• **Data for this exercise**:

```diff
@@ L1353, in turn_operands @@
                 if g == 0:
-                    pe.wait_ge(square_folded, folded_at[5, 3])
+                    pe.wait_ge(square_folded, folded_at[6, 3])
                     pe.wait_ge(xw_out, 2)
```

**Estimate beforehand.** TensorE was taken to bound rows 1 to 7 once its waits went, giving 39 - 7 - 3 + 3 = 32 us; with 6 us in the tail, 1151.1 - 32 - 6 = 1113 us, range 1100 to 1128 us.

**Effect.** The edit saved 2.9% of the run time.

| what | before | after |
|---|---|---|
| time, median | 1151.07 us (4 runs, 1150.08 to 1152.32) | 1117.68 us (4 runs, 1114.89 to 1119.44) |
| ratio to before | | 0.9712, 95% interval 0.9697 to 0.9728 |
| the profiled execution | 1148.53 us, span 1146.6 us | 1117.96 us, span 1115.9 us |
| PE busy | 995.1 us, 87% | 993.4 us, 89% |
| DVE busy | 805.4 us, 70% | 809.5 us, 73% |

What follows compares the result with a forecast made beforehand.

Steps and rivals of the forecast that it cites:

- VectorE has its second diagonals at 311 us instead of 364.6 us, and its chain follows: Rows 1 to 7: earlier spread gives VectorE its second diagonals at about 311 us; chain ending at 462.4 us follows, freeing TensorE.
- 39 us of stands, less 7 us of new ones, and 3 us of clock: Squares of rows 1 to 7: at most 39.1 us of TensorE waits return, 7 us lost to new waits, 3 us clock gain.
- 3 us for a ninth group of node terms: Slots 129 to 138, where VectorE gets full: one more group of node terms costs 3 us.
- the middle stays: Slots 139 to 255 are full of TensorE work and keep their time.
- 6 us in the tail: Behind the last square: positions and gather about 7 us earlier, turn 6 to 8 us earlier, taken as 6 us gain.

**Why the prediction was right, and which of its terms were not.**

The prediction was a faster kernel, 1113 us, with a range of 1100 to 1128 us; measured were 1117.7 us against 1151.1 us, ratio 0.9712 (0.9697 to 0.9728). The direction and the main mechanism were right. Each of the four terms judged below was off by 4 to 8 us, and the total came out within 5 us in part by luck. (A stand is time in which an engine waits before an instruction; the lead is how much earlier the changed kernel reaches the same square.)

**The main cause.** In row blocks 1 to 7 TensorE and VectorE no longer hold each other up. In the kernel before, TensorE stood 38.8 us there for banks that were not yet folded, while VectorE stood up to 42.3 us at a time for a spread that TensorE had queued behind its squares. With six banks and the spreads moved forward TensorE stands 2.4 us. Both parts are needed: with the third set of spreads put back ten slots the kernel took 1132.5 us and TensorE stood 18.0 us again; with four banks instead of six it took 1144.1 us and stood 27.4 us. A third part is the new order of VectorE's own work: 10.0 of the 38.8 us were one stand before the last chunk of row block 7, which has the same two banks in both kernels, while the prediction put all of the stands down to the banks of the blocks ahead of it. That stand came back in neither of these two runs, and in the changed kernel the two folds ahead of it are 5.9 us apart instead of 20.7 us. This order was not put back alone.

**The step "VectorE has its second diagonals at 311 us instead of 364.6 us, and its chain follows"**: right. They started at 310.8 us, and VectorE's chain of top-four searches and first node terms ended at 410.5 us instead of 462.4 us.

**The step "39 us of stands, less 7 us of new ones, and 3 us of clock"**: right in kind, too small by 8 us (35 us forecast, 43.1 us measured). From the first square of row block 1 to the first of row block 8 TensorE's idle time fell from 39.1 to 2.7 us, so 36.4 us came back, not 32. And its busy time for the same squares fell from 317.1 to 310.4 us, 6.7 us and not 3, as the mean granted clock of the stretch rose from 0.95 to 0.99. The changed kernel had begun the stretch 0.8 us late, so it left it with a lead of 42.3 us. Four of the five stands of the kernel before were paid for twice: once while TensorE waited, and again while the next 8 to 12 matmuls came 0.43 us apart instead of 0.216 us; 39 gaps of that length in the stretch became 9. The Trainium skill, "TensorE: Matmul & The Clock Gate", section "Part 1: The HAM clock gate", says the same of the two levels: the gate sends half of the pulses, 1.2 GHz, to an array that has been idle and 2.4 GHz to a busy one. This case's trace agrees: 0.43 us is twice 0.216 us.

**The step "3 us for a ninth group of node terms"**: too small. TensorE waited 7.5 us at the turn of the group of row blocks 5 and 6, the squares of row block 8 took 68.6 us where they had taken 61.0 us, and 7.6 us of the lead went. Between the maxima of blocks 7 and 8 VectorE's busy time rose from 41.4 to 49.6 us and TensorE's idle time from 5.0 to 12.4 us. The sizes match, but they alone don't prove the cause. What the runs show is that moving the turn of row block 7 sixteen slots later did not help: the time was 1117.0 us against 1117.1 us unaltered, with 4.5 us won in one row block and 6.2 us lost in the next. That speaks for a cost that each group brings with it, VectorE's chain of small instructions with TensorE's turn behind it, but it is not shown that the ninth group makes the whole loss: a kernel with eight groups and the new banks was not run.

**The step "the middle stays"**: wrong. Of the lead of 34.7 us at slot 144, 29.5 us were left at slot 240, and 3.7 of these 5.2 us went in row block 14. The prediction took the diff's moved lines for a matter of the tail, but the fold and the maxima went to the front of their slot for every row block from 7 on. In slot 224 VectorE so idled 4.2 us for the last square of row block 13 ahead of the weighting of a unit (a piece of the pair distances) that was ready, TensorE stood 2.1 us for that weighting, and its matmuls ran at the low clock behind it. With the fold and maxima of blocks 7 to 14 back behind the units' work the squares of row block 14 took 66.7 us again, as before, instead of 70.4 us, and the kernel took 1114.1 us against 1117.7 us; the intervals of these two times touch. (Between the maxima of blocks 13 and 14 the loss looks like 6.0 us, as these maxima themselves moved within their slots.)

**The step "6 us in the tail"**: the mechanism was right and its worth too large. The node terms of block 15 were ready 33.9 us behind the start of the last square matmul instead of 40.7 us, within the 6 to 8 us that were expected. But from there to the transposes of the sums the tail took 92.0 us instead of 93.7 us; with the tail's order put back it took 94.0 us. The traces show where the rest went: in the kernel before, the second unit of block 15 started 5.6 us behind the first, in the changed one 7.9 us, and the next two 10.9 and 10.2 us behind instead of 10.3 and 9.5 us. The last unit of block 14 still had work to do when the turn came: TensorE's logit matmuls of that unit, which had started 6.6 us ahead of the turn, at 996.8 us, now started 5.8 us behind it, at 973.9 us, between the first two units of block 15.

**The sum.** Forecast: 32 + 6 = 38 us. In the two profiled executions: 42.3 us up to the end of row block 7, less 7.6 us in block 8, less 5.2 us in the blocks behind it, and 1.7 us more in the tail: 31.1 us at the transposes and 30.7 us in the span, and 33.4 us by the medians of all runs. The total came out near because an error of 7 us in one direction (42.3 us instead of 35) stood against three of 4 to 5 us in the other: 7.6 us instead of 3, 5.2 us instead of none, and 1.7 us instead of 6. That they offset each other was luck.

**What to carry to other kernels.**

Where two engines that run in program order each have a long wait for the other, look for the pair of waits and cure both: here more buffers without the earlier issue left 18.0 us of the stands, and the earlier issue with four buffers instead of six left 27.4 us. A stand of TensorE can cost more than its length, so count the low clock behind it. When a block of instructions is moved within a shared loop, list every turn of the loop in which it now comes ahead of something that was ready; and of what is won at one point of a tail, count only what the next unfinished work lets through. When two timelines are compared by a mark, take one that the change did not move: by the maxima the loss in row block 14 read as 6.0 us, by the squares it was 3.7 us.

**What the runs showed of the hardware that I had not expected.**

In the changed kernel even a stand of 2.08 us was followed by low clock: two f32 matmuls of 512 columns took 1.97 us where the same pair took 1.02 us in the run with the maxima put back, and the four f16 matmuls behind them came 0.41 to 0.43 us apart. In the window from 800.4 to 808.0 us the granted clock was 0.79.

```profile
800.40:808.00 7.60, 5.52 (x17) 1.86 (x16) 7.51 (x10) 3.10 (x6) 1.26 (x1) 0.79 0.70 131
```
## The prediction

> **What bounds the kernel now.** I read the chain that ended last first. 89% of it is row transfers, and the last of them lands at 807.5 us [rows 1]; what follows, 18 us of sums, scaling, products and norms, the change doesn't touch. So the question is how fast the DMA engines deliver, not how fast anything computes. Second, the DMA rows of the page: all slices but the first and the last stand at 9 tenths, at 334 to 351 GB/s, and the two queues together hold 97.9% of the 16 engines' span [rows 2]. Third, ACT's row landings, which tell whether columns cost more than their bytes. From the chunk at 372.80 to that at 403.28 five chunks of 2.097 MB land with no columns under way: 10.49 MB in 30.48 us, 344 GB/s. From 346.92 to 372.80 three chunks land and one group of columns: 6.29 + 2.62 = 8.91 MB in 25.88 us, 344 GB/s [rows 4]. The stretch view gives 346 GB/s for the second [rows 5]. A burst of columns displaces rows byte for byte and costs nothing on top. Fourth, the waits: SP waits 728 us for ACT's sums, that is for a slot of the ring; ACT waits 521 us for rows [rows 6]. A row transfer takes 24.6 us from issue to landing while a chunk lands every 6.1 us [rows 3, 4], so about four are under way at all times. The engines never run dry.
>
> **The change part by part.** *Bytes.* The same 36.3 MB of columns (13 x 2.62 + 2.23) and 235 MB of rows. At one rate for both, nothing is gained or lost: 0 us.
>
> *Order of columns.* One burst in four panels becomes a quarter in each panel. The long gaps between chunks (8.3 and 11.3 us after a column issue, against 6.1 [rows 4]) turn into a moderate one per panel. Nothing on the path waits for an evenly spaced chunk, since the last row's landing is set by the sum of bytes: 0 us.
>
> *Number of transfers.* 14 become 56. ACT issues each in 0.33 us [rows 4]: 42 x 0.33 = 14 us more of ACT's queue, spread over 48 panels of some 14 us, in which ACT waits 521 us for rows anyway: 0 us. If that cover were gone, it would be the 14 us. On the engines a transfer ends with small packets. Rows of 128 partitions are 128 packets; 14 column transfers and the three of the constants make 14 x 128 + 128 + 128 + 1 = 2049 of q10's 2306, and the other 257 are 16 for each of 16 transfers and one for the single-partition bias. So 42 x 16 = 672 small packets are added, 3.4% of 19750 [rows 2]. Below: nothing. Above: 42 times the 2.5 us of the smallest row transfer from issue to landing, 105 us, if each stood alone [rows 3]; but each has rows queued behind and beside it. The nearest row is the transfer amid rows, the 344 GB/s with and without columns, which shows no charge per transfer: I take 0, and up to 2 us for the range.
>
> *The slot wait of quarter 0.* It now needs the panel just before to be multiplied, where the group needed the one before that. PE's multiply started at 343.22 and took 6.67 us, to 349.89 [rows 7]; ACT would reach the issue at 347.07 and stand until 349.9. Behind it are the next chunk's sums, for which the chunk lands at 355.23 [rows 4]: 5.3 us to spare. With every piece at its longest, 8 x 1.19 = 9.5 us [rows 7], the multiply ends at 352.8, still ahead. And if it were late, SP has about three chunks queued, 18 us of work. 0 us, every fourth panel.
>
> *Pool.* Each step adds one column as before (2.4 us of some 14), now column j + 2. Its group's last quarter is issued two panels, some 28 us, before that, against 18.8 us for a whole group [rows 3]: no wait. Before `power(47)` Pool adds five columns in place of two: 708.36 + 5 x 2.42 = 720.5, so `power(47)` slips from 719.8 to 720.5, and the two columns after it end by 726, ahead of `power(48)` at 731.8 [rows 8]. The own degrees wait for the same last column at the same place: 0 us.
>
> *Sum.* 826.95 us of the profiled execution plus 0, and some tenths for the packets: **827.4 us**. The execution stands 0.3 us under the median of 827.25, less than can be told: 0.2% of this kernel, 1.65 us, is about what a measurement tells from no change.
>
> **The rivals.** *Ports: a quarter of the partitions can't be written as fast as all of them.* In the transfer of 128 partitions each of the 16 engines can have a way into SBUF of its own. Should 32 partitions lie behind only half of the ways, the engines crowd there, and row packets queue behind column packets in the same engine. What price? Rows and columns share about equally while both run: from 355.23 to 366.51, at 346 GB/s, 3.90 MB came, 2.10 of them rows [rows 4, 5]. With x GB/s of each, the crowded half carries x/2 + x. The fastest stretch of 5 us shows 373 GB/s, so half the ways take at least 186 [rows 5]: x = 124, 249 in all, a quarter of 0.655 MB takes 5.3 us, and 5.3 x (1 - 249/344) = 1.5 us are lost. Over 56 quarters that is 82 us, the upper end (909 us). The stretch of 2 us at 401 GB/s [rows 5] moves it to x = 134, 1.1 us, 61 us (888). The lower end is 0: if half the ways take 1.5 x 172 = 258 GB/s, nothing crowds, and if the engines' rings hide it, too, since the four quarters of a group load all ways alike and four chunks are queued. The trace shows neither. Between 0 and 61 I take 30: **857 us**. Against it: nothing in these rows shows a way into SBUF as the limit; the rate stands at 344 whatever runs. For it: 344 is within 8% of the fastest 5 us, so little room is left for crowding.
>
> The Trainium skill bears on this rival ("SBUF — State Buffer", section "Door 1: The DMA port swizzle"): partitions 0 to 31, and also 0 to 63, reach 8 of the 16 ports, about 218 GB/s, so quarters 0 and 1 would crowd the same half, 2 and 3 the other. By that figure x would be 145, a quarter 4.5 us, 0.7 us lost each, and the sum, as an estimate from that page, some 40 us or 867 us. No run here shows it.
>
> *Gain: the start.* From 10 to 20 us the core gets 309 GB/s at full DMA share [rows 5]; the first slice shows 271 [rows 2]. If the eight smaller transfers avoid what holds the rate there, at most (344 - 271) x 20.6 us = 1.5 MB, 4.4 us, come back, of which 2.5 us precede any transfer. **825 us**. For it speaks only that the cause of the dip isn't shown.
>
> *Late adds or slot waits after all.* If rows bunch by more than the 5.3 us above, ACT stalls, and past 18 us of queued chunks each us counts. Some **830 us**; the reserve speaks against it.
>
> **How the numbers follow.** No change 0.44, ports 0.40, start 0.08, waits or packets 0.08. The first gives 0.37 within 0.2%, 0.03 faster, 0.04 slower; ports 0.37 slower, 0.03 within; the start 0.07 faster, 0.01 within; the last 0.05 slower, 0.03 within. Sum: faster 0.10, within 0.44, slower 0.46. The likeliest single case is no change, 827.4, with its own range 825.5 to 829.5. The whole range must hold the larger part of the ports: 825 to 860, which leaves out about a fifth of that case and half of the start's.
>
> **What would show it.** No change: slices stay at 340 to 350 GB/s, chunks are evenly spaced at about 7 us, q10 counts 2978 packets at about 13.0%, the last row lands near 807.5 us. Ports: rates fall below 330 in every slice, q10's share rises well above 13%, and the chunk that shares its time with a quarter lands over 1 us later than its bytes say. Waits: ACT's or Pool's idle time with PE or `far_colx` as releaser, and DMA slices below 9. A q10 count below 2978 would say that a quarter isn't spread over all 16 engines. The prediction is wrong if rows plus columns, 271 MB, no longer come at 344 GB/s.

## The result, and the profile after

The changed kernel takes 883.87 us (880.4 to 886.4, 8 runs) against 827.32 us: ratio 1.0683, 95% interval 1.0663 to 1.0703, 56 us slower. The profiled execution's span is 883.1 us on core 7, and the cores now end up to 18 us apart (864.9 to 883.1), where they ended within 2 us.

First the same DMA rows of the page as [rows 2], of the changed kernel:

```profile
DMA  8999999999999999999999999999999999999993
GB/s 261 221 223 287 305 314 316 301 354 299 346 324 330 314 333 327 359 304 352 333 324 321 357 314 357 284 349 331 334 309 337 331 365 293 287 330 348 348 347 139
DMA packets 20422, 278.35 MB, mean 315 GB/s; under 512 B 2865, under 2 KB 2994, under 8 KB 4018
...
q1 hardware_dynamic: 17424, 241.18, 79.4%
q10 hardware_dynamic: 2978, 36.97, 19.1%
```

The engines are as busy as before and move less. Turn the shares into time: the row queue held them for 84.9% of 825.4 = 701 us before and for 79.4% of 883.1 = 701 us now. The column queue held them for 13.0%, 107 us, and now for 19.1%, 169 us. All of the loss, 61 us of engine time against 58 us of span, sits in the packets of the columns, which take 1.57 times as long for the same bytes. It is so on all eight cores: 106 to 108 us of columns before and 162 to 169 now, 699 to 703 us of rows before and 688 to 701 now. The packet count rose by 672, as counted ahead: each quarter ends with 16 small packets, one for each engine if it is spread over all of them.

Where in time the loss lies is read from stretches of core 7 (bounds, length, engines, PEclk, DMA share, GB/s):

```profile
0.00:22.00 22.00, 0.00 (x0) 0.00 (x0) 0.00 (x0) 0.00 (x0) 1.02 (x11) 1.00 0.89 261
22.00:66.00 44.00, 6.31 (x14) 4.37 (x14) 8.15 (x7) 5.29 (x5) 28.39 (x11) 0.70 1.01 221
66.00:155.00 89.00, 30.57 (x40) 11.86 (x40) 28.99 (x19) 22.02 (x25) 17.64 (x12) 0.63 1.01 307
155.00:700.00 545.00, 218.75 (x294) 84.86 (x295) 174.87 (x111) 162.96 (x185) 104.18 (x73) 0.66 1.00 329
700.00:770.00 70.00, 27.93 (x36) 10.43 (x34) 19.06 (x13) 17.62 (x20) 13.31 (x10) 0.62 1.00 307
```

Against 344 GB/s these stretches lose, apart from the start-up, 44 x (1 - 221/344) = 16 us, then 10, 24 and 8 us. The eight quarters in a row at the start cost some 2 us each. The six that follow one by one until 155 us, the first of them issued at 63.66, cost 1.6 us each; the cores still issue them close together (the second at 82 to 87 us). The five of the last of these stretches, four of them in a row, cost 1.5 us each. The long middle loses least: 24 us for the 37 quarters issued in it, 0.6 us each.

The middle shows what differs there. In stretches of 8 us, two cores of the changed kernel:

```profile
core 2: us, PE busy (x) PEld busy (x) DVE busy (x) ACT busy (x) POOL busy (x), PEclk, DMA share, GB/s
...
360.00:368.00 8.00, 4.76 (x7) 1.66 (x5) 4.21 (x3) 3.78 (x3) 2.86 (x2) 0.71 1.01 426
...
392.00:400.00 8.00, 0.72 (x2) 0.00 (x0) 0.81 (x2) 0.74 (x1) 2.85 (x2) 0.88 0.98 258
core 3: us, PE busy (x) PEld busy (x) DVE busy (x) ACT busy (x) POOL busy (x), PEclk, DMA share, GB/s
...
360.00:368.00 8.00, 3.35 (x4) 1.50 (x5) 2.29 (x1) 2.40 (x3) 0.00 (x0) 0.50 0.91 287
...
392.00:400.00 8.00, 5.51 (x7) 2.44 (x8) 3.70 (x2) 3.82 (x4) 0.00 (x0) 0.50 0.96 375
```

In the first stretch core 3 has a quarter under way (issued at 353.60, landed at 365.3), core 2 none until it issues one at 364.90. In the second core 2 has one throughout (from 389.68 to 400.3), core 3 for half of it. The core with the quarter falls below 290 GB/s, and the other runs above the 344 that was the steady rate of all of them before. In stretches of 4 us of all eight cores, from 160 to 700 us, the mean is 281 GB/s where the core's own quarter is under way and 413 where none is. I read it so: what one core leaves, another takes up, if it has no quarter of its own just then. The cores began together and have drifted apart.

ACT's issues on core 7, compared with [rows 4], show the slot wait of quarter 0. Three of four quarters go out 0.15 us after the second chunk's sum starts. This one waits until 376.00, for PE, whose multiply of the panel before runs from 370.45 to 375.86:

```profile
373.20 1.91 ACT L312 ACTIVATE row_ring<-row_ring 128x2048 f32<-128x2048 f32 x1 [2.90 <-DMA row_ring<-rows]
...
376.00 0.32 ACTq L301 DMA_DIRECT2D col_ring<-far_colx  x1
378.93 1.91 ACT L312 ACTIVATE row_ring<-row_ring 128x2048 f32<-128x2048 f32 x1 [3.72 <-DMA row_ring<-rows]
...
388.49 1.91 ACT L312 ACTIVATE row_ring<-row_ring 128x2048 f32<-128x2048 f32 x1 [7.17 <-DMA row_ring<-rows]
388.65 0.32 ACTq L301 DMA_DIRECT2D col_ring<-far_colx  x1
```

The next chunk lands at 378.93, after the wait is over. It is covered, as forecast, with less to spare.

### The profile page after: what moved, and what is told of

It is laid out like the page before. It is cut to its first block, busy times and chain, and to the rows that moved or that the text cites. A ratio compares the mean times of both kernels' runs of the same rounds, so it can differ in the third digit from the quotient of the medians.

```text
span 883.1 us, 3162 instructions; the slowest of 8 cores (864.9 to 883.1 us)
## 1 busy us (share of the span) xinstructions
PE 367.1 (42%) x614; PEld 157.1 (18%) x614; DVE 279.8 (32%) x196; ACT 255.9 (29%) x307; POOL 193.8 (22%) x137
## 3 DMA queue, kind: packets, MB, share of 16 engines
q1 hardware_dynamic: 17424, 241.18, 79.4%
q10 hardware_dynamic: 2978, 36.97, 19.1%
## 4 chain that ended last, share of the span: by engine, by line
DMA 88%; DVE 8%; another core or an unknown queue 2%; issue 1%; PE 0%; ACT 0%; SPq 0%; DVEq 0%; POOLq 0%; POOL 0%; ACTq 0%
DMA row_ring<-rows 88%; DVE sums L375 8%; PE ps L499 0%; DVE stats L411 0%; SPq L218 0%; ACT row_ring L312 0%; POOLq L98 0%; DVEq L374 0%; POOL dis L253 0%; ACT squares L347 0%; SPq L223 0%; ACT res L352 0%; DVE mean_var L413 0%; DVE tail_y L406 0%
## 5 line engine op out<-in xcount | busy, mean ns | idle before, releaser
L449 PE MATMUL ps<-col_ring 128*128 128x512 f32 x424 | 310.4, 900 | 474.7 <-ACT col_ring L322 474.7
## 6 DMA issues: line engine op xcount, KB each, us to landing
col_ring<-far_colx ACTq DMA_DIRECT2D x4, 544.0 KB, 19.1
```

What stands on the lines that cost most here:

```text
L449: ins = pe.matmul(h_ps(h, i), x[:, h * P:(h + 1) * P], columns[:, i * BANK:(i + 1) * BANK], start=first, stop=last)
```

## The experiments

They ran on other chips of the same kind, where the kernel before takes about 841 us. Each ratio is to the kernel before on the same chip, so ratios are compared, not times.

• **What to work on**: Pull out every line in the data above that has the word "beforehand".

• **Solution to the problem**:
**Estimate beforehand.** TensorE was taken to bound rows 1 to 7 once its waits went, giving 39 - 7 - 3 + 3 = 32 us; with 6 us in the tail, 1151.1 - 32 - 6 = 1113 us, range 1100 to 1128 us.
What follows compares the result with a forecast made beforehand.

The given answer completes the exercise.